At some point everyone has heard the question: "Which came first, the chicken or the egg.". What is surprising about this question is that it can still produce any debate.
It is surprisingly obvious yet one wonders what has contributed to its longevity and its countinued appearance in various arguments.
Why obvious? Well, let's consider the premises. Unless one is predisposed to believing that animals simply appear, then we must reject the premise that a chicken can exist as a fully formed adult without any previous existence. As a result, the only element left to examine is the egg. Yet, an egg doesn't spring into existence fully formed either.
However, the egg is a pre-requisite to any egg-laying animal, so we could conclude our answer to the question at this point already. Whatever else one might think, an animal must be born to become an adult, and an egg-laying animal is hatched from an egg to become an adult. Therefore an egg must precede the adult. What gives rise to the supposition that there's something more to it?
The problem is that the question operates under the flawed premise that species of any kind are absolute and that there are absolute cut-offs in how they are classified. It is important to remember that a species is an arbitrary designation based on how we elect to classify particular animals. If we were to examine the continuum of a chicken's evolutionary path, we would begin with some ancestor, and observe gradual variations occurring, until such time as we arrive at the animal we now call a chicken. However, what we couldn't do, is to draw a definitive line during this evolutionary path and declare everything on one side of that line as pre-chickens, and everything afterwards as actual chickens.

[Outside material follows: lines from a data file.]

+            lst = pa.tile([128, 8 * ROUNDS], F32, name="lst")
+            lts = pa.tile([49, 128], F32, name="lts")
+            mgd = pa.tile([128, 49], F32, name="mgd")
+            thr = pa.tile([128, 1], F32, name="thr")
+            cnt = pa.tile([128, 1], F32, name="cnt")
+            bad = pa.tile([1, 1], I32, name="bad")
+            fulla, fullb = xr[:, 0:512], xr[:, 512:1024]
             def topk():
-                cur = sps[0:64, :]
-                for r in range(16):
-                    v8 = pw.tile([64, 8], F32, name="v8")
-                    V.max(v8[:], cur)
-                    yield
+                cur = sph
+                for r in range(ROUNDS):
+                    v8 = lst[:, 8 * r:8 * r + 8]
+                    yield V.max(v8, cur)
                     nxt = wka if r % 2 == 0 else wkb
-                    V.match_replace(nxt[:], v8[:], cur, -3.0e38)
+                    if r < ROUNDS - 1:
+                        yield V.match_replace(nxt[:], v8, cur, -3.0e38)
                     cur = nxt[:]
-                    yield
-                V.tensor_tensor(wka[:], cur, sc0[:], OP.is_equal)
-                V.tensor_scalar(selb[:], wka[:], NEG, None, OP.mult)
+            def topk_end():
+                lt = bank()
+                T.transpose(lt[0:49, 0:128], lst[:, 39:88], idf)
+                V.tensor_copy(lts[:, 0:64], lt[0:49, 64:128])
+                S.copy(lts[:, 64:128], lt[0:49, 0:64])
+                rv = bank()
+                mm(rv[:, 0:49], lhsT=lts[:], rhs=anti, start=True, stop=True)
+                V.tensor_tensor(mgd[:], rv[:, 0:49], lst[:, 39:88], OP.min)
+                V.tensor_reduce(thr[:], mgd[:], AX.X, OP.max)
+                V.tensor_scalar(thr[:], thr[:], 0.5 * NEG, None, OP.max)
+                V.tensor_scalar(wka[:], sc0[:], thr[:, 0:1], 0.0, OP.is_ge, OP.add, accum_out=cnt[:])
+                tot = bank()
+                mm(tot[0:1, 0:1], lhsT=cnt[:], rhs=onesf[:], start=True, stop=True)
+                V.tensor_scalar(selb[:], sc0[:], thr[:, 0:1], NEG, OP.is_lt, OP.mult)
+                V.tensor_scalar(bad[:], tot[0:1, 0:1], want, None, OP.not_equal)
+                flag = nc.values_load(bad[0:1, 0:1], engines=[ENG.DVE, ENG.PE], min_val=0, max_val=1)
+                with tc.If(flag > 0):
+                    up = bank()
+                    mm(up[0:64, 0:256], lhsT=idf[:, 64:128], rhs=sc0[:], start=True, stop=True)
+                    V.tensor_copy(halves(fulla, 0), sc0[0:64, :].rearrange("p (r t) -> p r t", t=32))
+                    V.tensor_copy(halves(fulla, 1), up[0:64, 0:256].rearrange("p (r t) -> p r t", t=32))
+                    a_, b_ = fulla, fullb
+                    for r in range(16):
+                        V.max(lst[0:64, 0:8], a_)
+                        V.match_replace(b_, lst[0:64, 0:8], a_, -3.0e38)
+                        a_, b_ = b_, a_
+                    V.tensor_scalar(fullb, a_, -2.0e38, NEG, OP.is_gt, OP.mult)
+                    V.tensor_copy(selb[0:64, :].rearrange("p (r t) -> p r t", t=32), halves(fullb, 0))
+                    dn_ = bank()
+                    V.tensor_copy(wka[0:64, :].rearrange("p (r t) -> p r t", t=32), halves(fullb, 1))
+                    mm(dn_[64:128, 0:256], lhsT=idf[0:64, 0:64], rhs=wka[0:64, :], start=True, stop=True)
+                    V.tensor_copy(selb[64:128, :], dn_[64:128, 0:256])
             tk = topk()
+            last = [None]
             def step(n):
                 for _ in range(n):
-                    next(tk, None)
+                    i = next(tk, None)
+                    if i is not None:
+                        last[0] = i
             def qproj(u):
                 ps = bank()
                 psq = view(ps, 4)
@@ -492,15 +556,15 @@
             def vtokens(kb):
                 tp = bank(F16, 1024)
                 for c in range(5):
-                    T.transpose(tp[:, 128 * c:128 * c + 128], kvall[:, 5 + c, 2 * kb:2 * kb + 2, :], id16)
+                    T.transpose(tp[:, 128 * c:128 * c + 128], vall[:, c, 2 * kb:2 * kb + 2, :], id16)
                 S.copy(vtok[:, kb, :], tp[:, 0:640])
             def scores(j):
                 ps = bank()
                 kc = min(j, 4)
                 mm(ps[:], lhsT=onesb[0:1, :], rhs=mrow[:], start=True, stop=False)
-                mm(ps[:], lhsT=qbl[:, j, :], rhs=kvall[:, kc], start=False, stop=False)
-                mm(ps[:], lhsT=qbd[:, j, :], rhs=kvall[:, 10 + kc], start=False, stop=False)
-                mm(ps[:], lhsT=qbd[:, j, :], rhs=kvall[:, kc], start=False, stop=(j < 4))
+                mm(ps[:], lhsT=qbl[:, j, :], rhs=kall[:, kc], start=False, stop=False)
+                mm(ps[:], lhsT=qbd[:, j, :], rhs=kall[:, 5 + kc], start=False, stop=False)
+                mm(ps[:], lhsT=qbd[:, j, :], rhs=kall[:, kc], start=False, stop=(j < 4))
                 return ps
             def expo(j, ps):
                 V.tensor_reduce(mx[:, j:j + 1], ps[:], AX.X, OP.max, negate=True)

One possible way we could approach such a situation would be to use something like a genetic map to specifically define what we consider to be a chicken and then simply examine the genome of each creature until a match occurred. Obviously this match would've occurred in the egg [using our philosophical question], so we can definitely consider the egg to have occurred first, but it is equally important to note that our selection of a genetic map is also quite arbitrary. We, as observers, have set the definition, but it would be erroneous to conclude that some absolute dividing line had been crossed beyond our arbitrary definition.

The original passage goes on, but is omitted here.